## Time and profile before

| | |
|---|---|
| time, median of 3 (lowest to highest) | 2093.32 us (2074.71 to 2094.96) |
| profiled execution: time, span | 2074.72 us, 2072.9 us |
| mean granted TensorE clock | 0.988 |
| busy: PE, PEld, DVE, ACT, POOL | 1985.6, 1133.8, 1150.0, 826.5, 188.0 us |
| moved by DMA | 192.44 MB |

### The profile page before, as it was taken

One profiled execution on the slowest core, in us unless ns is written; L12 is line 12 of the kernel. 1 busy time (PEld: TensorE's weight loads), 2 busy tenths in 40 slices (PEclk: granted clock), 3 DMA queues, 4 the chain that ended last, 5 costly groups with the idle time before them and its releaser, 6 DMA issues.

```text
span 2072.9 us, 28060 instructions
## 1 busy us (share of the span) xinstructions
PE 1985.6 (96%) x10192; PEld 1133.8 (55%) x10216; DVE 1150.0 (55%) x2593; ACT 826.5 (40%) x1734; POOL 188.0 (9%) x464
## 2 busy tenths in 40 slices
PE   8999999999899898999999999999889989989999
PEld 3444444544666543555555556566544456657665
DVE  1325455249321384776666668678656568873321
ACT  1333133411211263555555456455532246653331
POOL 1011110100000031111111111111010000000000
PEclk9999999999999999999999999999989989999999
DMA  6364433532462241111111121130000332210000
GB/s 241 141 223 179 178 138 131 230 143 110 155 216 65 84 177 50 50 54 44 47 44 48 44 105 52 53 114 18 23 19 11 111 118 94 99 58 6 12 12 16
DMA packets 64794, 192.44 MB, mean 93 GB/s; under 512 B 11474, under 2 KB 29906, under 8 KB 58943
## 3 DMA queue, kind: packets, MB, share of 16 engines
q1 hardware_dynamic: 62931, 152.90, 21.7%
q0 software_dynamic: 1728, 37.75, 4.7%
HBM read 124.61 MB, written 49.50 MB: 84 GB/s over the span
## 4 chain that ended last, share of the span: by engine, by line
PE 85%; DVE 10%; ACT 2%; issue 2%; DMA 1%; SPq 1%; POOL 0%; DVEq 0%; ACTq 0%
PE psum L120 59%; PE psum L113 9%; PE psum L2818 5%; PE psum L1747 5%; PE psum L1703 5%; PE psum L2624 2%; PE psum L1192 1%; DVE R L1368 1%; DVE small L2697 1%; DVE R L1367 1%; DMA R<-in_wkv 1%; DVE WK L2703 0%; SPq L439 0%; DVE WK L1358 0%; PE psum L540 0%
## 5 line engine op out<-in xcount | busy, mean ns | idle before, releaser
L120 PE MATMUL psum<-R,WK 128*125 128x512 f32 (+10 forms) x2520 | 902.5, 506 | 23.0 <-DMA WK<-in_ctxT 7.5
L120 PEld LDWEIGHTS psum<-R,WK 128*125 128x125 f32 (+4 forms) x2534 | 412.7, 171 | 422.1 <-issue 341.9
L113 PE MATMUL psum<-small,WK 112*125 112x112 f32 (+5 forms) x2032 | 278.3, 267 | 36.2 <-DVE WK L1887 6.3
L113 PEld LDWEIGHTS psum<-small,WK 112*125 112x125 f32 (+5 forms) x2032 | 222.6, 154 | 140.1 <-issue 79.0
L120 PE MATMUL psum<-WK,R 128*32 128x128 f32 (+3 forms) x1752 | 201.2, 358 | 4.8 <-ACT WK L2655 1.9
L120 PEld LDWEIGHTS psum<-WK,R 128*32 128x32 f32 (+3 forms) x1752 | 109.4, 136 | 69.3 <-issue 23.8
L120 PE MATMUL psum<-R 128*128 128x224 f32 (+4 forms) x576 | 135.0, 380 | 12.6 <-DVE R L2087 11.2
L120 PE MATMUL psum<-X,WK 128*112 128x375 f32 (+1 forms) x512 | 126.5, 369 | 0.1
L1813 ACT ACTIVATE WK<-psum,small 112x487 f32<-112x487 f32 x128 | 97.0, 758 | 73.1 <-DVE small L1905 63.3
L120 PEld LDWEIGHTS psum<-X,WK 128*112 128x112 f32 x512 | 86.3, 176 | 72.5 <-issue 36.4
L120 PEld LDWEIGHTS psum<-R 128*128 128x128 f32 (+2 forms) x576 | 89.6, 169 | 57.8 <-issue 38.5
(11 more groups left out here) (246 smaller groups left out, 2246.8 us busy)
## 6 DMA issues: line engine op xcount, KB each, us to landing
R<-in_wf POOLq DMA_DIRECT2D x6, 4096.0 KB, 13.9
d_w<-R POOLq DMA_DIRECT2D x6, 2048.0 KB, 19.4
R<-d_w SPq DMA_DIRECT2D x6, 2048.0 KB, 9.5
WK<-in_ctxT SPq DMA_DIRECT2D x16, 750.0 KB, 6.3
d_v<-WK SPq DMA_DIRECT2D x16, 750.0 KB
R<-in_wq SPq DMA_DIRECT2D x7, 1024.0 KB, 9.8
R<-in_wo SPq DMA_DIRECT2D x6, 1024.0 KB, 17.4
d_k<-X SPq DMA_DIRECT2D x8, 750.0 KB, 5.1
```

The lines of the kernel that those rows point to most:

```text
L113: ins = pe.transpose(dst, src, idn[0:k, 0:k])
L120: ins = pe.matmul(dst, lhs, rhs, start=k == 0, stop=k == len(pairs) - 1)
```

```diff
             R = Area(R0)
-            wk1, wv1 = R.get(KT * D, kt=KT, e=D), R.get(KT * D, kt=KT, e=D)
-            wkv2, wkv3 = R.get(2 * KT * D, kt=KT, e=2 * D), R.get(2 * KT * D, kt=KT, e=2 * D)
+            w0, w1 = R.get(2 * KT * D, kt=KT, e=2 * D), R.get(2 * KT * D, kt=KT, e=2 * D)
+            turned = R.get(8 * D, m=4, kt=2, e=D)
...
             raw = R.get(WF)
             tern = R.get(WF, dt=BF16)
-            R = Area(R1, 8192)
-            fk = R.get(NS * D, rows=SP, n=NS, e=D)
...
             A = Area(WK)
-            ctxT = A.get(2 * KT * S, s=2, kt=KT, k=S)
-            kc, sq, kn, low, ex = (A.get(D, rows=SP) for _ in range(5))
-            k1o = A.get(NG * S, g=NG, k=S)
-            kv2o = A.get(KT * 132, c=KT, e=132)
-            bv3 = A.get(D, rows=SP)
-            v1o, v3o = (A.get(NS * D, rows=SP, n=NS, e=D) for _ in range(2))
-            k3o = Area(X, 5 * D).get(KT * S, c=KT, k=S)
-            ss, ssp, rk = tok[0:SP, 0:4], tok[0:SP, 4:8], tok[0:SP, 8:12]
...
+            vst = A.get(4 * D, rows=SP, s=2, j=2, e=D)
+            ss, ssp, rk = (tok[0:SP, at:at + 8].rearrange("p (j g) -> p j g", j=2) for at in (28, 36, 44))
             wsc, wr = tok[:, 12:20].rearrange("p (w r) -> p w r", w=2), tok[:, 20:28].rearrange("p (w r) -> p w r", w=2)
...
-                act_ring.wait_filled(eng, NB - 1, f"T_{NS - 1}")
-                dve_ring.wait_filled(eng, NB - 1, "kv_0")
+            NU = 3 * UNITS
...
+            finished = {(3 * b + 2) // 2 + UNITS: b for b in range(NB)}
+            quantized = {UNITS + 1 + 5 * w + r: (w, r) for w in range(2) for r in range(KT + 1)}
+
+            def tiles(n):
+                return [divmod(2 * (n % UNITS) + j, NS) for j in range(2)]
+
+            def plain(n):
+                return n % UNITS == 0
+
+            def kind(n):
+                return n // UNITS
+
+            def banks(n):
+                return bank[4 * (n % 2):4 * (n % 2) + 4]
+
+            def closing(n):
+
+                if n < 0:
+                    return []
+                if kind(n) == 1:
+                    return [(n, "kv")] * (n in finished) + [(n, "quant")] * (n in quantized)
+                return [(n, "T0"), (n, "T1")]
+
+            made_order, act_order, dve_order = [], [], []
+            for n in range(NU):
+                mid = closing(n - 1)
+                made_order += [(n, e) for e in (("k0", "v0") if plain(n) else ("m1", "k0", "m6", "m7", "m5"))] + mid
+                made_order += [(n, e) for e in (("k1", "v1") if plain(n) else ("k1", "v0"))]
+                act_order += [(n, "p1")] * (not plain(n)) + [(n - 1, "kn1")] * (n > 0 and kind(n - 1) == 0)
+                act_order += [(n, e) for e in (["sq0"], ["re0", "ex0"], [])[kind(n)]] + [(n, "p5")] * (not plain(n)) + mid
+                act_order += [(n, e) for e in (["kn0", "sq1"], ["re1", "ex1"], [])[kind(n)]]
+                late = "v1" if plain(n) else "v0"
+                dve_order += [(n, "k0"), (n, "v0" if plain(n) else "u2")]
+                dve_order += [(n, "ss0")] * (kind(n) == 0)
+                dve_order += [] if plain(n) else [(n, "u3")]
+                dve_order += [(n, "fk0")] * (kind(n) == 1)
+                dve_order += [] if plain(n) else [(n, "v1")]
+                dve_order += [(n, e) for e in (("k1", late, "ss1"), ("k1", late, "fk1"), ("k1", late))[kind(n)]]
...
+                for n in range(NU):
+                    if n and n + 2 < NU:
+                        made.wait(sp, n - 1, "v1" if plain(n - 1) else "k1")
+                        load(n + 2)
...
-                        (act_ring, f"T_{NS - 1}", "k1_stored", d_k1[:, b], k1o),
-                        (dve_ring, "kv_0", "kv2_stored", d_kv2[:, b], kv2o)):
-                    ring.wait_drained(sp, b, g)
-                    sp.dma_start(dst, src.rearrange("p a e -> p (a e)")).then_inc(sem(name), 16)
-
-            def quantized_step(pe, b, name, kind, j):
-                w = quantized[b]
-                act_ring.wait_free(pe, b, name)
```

+ + +

> TASK DIRECTIONS: Wherever the word "span" appears in the records above, copy that line.

> ANSWER TO THE PROBLEM:
| profiled execution: time, span | 2074.72 us, 2072.9 us |
span 2072.9 us, 28060 instructions
## 1 busy us (share of the span) xinstructions
HBM read 124.61 MB, written 49.50 MB: 84 GB/s over the span
## 4 chain that ended last, share of the span: by engine, by line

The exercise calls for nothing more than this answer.